For the 2002 Whitney Biennial Fry created the next, and currently last version of Valence, Genome Valence. [4] Genome Valence uses a revised visual display, with colored ribbons connecting information in more complex paths than the geometrical arcs of the first version. Mapping genetic information seems particularly suited to the program, which was initially developed according to metaphors patterned after organic life.

Research Context:
Fry developed the first version of Valence in 1999, as part of his master’s thesis project at MIT. A student in John Maeda’s Aesthetics + Computation group, Fry produced a thesis titled Organic Information Design, downloadable from his website. [2] In this thesis, he contextualized Valence within a history of visualizing dynamic systems that includes StarLogo and the Game of Life. He explains how the algorithyms Valence uses are modeled after life processes such as metabolism and homeostasis; the system enacts rules based on organic behavior. He images data as “nutrients fed to the system” and inputs as relating according to an organic logic of nodes and branches. [2, pp48,66] Fry developed a second, less known version of the software which he called Anemone. Anemone visualizes website usage as the growth, branching, and development of an organic structure like a tree. Unused areas “wither” while heavily used areas thicken and “blossom.” Unlike Valence, Anemone is a two-dimensional interface. It way seem less impressive, but Fry actually argues that it may be more legible, since when projected on a three-dimensional screen, the depth of a three-dimensional representation is actually more confusing than it is informative. While Valence has received more attention and acclaim, Anemone offers an equally, if not more, compelling achievement of Fry’s goal: to represent complex and dynamic information as visual form.

Fry does not seem to have plans for creating new reading interfaces in the future. In his thesis, he speculated that the visualizations Valence and Anemone offer would be most promising for research areas such as genomics, economics, audio processing, game theory, and software architectures. [2, p90] It is likely that his contributions will be taken up by others in those fields, and others.

Technical Analysis:
The full version of Valence was created with C++, Perl, and OpenGL. It can be viewed on a computer monitor and interacted with through a standard PC interface, but it is usually installed as a digitally projected image, which users can interact with using a custom input device. An online applet representing the Innocents Abroad version of Valence was created using Processing, an Open Source programming language created by Ben Fry and Casey Raes. [5]

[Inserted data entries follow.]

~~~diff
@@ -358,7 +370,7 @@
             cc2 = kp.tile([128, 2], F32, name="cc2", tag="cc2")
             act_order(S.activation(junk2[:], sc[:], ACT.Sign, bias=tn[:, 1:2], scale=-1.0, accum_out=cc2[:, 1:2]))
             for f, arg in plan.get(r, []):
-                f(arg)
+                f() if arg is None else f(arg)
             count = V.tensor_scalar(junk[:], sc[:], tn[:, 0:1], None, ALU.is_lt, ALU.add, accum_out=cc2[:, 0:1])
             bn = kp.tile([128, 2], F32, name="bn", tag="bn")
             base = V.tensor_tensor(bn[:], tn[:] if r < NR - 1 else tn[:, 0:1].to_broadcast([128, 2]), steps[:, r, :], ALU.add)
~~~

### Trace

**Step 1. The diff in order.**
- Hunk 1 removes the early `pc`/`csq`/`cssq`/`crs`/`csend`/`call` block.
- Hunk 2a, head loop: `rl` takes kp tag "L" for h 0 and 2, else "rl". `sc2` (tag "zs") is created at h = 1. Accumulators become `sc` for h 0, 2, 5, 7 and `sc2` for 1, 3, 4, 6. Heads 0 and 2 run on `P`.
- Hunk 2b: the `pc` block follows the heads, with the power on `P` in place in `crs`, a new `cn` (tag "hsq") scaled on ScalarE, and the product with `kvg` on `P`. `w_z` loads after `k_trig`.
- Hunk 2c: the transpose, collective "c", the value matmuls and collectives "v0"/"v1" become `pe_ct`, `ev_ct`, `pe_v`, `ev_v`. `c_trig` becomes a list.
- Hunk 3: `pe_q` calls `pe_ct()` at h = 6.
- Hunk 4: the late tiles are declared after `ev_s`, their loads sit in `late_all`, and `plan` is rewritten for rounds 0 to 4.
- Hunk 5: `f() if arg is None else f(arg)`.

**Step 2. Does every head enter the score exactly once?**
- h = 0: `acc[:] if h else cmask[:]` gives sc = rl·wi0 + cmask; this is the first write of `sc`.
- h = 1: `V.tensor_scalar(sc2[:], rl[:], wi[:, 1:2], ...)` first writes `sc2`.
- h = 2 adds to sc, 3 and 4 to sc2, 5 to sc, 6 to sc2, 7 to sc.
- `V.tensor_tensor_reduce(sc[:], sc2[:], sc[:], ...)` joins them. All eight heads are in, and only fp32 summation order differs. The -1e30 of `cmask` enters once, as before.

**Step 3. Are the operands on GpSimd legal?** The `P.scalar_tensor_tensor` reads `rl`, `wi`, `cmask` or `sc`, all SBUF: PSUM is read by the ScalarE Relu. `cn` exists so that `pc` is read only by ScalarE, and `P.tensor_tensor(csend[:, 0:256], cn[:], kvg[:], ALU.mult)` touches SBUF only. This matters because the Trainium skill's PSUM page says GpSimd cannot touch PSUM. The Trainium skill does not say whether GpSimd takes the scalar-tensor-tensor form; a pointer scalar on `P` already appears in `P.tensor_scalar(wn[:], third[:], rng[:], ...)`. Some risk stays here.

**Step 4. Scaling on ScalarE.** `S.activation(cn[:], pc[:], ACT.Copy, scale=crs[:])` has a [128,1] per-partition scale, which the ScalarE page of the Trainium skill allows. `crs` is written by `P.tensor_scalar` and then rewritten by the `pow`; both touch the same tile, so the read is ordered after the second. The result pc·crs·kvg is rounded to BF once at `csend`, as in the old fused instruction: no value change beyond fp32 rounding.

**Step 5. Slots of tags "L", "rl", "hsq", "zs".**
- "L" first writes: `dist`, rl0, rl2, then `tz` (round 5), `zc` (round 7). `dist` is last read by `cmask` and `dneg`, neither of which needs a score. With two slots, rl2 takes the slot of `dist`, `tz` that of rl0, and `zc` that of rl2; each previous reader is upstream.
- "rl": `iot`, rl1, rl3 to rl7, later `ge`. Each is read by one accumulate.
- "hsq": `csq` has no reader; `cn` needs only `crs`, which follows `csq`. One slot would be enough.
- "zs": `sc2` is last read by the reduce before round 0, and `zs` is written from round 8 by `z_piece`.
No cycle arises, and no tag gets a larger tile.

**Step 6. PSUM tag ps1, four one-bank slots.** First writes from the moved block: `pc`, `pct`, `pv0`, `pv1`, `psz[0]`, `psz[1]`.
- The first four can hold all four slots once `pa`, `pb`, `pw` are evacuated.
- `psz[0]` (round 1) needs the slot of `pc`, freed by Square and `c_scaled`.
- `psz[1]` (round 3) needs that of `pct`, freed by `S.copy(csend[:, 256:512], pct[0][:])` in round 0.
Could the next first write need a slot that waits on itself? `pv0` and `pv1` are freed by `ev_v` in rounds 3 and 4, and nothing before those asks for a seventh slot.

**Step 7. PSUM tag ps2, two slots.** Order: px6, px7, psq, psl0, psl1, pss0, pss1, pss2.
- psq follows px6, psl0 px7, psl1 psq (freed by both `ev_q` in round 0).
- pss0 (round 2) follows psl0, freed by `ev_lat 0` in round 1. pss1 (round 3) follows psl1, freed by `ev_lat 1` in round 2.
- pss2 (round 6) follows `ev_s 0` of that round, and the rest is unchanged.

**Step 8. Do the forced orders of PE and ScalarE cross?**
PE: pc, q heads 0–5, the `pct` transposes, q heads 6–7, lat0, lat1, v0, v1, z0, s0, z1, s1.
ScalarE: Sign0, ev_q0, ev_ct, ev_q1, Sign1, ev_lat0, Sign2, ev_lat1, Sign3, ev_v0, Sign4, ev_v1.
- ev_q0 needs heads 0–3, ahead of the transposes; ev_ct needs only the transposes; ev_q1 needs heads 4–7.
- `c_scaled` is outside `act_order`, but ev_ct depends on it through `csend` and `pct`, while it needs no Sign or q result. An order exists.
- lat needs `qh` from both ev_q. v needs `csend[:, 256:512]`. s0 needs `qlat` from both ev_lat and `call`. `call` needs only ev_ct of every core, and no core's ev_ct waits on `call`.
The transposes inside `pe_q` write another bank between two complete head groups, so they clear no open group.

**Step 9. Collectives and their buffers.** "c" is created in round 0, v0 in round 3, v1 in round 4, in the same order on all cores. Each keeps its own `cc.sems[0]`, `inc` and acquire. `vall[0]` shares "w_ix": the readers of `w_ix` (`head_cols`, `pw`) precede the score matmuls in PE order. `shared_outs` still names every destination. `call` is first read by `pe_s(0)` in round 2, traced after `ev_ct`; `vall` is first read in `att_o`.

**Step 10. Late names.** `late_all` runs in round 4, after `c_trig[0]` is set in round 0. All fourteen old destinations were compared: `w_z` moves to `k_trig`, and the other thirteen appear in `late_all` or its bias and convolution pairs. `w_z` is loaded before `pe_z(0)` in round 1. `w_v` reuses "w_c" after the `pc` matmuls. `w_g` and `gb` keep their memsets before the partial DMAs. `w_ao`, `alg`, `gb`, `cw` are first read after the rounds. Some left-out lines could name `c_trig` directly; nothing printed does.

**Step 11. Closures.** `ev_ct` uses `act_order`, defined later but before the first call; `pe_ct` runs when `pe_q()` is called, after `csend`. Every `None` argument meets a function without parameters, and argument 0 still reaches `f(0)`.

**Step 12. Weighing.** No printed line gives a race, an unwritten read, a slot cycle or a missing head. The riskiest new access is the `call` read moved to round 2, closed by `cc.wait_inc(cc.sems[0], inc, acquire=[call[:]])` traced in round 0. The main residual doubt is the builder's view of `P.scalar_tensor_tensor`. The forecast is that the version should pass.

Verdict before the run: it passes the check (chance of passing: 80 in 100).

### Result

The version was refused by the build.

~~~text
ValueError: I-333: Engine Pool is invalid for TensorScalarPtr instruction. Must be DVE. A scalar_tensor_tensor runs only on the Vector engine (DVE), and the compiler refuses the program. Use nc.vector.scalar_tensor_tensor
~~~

Evaluation of Opportunities/Limitations for the Transliteracies Topic:
Valence is perhaps less interesting for the way it ‘reads’ literature than for its ability to render the spatial and visual relations of data sets in which these kinds of relations are inherently more meaningful. For instance, it is likely that the path a user takes between two pages of a website will yield meaningful information about the website and the ways websites are used; but it seems less likely that the proximity of words on a page will reveal meaningful insights about a novel or the way we read novels. Fry’s work to visually represent complex data emphasizes the limitations of textual approaches to ‘reading’ and reaches toward alternative, more graphical forms that would redefine what reading can be.